In this study, the application of TCP coatings as an alternative to CCCs has been investigated. During TCP coating formation, activation of the Al surface leads to the reactions of oxygen reduction and hydrogen evolution, which result in the local pH increase and the deposition of the TCP coating. TCP coating is characterized as a dense layer consisting of rounded particles hundreds of nm in size, similar to the CCCs. The thickness of the TCP was in the range of 40-120 nm depending on the conversion time, considerably thicker than the zirconium based coating without chromium species. No Cr (VI) was found on the TCP surface assures its application as an environmentally friendly replacement for CCC. A two layered structure is suggested, with zirconium-chromium mixed oxide in the outer layer and aluminum oxide or oxyfluoride at the metal/coating interface. The high vacuum condition in the traditional SEM dehydrates the coating quickly; consequently, mud-crack artifacts were always observed. The TCP coating provides corrosion protection to the AA2024-T3 through suppressing the oxygen reduction reaction on aluminum alloy surfaces by acting as a protective barrier layer.

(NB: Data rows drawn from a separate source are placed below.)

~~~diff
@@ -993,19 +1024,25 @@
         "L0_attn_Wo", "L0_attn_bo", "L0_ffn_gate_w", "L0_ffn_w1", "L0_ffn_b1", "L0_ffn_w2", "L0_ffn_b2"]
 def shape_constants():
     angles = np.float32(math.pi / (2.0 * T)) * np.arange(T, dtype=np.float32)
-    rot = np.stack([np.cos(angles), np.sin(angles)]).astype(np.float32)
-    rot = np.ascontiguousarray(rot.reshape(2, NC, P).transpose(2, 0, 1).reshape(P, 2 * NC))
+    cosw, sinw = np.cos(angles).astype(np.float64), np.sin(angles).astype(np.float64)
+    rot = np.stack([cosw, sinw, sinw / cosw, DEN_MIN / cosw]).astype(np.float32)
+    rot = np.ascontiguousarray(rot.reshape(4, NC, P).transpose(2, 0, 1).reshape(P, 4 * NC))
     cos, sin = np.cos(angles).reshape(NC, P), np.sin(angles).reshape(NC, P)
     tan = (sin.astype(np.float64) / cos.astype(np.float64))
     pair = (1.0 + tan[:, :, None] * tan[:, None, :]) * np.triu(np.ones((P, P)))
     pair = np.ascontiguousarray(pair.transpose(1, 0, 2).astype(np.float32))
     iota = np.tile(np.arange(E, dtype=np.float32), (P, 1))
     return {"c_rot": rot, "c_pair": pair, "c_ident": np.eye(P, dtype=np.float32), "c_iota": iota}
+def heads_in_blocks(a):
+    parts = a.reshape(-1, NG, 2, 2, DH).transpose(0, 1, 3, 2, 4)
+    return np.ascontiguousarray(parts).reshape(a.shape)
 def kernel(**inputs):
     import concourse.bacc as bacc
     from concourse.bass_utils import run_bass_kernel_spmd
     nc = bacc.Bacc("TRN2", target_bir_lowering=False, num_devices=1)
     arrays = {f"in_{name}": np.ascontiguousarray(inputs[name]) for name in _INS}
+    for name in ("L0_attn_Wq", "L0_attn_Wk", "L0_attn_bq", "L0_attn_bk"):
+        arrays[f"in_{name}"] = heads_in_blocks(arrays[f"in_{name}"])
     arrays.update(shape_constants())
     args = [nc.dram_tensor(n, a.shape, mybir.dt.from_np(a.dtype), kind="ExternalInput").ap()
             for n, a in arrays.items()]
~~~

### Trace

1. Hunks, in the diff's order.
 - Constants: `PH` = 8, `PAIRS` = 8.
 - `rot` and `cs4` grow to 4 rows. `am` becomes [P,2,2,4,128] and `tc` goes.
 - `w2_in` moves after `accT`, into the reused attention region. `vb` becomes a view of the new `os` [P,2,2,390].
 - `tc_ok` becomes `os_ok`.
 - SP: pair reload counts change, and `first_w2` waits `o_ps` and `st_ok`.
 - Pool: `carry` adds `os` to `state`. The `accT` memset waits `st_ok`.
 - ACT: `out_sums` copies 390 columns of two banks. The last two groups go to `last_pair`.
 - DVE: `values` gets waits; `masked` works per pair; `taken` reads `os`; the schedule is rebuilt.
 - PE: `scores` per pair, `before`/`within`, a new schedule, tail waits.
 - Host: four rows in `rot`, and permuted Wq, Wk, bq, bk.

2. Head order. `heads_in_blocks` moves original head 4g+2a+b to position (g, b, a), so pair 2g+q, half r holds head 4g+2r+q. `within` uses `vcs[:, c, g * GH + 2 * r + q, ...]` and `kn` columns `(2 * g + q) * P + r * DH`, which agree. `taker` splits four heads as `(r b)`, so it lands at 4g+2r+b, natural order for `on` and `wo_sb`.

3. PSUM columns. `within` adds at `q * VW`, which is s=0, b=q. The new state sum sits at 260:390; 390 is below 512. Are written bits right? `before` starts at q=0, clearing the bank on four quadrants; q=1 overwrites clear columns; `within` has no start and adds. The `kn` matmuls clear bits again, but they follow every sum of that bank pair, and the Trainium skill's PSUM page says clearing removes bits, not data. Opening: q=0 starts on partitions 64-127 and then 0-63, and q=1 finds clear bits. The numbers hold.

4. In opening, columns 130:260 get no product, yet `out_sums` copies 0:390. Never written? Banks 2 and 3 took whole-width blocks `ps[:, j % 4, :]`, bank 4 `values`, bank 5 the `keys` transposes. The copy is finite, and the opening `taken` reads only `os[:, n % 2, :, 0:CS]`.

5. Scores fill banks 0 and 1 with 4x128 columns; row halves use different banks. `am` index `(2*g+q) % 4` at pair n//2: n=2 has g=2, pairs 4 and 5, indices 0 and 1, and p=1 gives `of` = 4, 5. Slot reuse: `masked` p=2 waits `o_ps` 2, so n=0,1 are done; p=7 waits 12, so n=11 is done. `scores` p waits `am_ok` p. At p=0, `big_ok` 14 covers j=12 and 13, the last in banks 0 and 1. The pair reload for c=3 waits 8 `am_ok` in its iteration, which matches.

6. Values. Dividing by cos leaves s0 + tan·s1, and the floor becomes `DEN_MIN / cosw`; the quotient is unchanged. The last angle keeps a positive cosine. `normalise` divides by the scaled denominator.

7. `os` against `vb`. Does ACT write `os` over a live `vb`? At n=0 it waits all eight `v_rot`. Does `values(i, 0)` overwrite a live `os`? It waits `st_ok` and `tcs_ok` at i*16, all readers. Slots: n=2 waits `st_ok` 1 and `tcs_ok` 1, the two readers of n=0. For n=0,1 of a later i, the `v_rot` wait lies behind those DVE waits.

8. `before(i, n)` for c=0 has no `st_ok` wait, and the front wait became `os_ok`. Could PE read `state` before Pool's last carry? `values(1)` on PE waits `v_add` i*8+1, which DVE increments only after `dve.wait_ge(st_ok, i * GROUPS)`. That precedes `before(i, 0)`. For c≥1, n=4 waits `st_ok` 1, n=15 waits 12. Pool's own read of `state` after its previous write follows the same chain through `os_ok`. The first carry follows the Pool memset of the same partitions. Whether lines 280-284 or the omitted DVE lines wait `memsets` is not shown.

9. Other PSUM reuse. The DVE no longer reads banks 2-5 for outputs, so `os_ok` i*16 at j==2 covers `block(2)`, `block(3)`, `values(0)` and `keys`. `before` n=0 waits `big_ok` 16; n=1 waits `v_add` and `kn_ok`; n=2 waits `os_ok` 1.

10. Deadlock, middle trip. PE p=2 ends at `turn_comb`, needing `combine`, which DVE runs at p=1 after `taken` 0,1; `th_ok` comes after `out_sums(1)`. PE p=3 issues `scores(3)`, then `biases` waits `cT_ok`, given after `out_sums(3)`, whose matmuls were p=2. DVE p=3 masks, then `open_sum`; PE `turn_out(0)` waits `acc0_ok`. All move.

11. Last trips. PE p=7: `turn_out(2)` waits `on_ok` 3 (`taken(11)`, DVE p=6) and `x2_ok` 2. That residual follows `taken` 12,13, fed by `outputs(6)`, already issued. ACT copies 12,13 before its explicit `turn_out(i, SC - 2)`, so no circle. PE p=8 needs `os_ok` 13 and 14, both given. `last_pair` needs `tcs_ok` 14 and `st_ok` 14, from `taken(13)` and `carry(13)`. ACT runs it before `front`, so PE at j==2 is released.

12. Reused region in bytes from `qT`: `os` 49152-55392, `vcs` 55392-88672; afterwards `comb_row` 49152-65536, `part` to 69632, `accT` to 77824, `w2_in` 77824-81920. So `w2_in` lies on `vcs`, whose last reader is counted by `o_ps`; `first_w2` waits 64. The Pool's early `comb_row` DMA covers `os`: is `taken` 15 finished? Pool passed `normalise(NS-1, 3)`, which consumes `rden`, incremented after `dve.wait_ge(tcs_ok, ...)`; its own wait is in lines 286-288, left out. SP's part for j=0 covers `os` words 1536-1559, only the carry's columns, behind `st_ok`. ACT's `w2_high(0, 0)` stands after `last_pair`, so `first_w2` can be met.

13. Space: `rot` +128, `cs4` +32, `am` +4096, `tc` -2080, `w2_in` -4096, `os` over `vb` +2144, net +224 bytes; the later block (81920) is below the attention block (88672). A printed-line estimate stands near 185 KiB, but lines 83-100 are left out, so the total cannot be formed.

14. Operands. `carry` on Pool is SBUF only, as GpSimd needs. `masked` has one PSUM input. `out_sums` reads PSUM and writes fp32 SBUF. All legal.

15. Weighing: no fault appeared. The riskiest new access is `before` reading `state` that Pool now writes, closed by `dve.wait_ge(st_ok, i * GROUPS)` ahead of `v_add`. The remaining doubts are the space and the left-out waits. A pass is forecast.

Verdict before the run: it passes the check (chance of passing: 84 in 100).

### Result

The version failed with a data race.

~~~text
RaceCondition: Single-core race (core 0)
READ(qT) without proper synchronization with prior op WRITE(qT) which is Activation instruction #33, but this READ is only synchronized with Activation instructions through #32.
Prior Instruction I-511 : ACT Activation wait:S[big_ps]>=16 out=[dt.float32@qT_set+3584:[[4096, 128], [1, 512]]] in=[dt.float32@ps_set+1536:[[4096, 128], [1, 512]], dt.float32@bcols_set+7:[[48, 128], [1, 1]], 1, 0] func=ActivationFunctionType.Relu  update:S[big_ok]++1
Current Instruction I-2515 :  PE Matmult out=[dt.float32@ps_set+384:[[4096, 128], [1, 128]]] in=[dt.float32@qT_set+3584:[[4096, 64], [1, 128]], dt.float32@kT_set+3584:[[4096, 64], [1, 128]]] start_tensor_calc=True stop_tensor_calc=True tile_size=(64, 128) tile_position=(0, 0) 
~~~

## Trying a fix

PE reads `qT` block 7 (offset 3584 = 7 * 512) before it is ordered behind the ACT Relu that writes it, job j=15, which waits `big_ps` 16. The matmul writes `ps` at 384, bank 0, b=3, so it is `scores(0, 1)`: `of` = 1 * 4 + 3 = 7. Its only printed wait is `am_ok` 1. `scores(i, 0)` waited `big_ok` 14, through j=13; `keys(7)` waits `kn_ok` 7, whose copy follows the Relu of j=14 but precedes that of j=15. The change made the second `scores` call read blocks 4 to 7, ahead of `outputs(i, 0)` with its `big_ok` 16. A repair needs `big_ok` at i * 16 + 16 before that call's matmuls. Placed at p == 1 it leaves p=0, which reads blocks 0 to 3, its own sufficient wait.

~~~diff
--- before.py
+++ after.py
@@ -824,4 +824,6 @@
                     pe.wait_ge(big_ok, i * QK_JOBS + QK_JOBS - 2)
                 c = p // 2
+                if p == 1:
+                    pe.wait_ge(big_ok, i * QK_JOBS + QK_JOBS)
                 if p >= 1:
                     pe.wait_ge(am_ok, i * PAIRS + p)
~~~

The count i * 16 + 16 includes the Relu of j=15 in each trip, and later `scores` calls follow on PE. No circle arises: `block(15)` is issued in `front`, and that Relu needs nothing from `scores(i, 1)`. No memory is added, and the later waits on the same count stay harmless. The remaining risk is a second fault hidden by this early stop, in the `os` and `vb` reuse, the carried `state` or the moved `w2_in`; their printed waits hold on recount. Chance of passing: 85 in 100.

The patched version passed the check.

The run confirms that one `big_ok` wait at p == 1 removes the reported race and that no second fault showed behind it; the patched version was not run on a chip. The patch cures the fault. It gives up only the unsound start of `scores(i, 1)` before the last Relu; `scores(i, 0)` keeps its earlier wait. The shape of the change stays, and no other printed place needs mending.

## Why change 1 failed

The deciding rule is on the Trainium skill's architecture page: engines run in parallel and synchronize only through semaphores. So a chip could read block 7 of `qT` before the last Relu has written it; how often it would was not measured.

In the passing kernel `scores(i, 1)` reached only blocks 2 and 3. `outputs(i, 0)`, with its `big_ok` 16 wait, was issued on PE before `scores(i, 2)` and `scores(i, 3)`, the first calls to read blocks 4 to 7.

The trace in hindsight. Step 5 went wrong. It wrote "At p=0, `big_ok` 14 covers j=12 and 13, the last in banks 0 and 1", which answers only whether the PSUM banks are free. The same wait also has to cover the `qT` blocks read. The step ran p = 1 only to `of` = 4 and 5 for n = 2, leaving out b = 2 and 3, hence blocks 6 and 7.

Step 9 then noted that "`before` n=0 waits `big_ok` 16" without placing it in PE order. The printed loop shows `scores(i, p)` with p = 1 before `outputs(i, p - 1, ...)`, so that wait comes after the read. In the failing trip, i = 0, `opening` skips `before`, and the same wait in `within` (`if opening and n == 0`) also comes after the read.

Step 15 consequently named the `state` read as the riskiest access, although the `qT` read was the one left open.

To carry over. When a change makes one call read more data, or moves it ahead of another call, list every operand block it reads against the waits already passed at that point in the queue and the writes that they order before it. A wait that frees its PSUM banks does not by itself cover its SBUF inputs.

The effects of two pretreatments on the TCP formed on AA2024-T3 surface were investigated. The growth of TCP following Process I (Henkel Chemicals) started faster compared to Process II (silicate treatement). The size of the particles was around tens of nm which was smaller compared to Process II. The abnormal round clusters were not easily observed after Process I. Nucleation uniformly occurred on the sample surface after Process I, while non-uniform nucleation occurred after Process II. Longer immersion in the TCP bath resulted in increased thickness of TCP film for both pretreatments. Considering all that was found, there was not much difference of TCP formation on the aluminum surface after these two pretreatments.
The self healing properties of TCP on AA2024-T3 have been assessed and quantified using the artificial scratch technique. TCP treatment can greatly improve the corrosion resistance of AA2024-T3 to sustain the long time exposure to simulated corrosive environments. The chromium is able to be released from the TCP coating according to ICP-OES and the released chromium can be transported to uncoated area nearby. EIS data showed the polarization resistance of uncoated surface was twice as much as uncoated controls, which suggested that TCP can provide mild active corrosion inhibition for Al alloys.